About this task:
Only lines containing the string "bound" belong in the answer; find them in the records and copy them.

Dataset entries:
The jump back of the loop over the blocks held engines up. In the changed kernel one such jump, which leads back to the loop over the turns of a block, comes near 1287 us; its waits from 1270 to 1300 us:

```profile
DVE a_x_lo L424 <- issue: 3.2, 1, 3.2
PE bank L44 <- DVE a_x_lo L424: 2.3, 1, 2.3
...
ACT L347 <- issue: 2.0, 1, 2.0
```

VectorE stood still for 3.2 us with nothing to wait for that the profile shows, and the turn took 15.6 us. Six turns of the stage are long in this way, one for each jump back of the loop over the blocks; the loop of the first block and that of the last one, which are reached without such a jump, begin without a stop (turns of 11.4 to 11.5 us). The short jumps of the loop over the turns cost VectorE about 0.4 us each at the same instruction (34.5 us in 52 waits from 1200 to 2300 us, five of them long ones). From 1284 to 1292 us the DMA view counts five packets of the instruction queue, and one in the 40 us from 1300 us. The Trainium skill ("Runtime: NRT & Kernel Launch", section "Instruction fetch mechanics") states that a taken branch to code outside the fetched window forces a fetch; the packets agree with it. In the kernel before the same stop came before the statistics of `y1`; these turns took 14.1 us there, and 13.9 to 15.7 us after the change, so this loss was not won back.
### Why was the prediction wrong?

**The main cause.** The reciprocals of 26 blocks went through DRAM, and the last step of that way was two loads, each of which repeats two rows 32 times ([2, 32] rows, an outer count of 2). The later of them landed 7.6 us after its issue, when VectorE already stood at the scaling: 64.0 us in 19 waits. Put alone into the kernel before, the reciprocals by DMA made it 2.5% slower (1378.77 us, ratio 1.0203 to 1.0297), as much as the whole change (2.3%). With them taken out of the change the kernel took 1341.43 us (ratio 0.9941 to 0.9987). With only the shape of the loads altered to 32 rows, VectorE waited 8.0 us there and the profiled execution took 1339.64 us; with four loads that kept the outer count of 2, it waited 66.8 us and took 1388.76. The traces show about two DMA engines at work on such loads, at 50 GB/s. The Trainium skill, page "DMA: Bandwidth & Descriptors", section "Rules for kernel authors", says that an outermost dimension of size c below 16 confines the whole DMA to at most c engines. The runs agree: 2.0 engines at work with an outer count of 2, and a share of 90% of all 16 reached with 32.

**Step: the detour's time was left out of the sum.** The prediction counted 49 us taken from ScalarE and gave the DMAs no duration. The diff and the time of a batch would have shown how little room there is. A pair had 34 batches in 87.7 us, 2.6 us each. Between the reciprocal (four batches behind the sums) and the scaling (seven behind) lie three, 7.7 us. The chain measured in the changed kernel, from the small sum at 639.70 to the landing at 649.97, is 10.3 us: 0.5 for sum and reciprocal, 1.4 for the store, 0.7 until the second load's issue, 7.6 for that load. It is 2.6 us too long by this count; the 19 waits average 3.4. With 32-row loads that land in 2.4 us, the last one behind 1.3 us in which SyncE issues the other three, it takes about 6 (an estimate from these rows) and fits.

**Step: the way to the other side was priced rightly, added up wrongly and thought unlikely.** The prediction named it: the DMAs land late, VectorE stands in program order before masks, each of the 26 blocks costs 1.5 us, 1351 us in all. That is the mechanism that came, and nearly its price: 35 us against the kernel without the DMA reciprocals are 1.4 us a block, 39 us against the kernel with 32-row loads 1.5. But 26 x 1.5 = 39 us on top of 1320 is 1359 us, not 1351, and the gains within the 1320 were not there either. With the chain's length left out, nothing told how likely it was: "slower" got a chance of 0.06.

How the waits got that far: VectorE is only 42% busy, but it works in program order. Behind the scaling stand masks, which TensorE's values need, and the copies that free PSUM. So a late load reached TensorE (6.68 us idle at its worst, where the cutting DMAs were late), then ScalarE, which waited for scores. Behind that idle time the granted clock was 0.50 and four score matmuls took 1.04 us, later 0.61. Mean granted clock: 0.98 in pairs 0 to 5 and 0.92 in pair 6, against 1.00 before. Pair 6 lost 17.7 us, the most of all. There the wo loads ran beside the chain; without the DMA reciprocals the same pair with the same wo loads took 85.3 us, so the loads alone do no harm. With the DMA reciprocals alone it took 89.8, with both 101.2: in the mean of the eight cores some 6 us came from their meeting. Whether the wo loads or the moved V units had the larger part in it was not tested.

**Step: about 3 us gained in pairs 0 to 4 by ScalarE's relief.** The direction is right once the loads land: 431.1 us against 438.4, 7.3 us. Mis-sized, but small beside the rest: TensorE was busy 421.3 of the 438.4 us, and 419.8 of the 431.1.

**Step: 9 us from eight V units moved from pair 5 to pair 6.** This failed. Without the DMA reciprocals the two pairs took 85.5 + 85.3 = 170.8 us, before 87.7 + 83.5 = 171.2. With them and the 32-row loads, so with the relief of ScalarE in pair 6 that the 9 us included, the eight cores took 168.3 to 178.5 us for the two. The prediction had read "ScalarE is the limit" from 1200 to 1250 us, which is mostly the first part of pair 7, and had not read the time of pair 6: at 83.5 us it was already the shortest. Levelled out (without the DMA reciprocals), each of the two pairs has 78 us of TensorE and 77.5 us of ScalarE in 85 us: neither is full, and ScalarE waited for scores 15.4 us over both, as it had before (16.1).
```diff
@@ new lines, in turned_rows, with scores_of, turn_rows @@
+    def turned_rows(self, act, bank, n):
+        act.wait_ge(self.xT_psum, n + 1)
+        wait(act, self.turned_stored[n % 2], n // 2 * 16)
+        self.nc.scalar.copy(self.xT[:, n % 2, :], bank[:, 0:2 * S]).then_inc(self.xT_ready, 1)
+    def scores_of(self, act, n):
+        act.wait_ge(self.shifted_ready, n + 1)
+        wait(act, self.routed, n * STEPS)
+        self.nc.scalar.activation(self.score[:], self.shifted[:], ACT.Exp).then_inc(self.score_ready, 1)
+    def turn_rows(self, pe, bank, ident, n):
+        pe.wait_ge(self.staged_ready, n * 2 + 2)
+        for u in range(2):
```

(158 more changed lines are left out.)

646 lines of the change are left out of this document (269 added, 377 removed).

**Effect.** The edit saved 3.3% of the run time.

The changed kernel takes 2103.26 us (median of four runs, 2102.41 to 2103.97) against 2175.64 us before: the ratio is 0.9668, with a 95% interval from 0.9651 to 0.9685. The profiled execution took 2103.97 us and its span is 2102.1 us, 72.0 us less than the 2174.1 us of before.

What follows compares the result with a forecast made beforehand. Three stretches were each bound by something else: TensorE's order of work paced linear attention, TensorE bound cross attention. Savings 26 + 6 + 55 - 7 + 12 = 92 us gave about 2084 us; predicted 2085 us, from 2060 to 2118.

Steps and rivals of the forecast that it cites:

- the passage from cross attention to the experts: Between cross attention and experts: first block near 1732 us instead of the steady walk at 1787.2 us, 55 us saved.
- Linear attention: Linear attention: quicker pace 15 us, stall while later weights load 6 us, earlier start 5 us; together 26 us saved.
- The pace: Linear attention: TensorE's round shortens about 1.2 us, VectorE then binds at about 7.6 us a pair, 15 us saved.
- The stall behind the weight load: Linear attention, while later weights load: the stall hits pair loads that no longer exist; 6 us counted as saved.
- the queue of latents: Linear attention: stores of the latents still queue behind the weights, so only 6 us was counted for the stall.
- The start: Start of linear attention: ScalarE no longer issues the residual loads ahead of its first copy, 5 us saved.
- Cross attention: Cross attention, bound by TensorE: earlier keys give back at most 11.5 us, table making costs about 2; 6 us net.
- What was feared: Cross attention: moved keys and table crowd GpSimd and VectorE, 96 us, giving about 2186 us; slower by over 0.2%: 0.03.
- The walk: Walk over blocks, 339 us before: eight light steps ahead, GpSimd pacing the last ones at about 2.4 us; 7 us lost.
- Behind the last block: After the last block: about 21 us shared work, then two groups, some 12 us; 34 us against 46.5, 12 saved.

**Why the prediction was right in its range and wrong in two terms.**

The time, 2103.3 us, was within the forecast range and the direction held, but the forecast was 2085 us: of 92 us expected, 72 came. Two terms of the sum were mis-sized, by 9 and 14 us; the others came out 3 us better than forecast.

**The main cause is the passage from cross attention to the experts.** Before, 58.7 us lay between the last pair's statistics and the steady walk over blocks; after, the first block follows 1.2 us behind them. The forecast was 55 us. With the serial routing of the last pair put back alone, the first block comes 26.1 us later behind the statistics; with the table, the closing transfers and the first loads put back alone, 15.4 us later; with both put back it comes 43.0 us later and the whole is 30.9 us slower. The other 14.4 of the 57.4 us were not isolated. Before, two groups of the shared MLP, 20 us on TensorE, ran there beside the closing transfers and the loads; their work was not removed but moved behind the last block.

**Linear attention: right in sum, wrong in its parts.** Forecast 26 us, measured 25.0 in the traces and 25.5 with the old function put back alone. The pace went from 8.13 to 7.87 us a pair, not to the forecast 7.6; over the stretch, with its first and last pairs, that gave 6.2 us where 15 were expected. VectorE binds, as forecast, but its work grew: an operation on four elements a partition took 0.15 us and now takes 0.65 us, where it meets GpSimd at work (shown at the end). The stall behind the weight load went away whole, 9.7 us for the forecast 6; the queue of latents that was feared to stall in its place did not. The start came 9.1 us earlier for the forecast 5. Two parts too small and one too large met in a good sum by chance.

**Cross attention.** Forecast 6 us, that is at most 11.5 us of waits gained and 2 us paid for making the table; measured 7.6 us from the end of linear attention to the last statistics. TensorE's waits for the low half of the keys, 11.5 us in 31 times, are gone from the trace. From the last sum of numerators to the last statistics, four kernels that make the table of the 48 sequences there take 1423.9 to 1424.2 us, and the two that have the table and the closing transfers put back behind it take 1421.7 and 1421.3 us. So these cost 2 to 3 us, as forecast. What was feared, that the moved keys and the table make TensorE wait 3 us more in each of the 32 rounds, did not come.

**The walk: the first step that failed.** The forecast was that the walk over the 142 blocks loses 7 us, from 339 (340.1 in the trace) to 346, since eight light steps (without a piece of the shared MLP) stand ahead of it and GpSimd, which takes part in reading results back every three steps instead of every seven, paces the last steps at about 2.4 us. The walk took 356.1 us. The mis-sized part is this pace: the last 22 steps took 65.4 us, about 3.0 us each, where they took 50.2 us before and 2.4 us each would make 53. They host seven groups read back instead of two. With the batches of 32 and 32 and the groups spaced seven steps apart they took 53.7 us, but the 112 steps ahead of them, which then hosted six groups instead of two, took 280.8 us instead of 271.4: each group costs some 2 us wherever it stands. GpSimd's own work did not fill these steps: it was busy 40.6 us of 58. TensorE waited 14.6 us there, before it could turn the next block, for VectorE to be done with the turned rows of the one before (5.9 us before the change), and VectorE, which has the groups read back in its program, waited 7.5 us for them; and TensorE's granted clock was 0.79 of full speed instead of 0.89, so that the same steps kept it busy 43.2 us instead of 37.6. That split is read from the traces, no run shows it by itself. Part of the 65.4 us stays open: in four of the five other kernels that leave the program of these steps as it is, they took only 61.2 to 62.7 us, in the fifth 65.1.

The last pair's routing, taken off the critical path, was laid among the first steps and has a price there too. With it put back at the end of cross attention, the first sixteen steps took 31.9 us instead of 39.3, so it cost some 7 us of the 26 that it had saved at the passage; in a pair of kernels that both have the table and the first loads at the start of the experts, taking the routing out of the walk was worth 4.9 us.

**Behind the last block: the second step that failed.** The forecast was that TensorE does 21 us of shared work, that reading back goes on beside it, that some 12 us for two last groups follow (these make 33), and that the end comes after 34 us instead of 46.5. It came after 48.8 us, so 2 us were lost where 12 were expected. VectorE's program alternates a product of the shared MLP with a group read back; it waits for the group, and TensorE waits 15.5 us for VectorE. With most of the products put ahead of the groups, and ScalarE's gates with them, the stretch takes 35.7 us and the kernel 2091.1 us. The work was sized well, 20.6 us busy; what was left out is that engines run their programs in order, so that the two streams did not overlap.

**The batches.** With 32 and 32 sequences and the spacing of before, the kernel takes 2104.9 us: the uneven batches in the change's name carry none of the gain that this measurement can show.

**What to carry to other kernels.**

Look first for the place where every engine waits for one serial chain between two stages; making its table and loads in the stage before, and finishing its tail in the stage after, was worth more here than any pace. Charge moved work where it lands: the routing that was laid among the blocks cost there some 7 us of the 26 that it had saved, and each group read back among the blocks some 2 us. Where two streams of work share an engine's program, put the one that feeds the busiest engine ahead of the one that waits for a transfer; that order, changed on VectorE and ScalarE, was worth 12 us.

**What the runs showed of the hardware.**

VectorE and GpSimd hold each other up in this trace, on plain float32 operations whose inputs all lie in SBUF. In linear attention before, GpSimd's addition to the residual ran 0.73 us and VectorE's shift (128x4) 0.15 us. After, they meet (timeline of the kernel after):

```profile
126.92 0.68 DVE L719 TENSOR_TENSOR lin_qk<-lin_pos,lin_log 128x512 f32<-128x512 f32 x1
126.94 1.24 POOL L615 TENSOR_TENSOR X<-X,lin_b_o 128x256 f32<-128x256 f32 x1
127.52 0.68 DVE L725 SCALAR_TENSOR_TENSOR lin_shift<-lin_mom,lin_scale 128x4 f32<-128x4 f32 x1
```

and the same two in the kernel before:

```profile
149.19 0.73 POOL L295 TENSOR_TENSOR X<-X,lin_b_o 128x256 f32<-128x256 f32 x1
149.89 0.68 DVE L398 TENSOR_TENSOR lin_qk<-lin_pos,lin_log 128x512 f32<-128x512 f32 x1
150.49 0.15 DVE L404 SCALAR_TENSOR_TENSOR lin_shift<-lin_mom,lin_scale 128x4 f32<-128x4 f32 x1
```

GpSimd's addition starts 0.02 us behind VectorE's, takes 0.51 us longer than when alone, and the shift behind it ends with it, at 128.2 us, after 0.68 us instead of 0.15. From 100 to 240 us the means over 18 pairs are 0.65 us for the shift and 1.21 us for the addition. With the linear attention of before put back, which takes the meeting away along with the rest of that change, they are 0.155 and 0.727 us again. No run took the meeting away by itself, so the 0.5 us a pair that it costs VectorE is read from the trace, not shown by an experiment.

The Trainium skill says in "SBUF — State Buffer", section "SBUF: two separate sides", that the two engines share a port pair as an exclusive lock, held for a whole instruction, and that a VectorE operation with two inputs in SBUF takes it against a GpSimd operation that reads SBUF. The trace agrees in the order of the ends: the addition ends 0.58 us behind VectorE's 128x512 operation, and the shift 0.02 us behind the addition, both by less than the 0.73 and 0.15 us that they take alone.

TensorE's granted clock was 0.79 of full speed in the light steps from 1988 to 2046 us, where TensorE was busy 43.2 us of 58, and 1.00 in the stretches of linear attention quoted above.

Response:
What follows compares the result with a forecast made beforehand. Three stretches were each bound by something else: TensorE's order of work paced linear attention, TensorE bound cross attention. Savings 26 + 6 + 55 - 7 + 12 = 92 us gave about 2084 us; predicted 2085 us, from 2060 to 2118.
- Cross attention: Cross attention, bound by TensorE: earlier keys give back at most 11.5 us, table making costs about 2; 6 us net.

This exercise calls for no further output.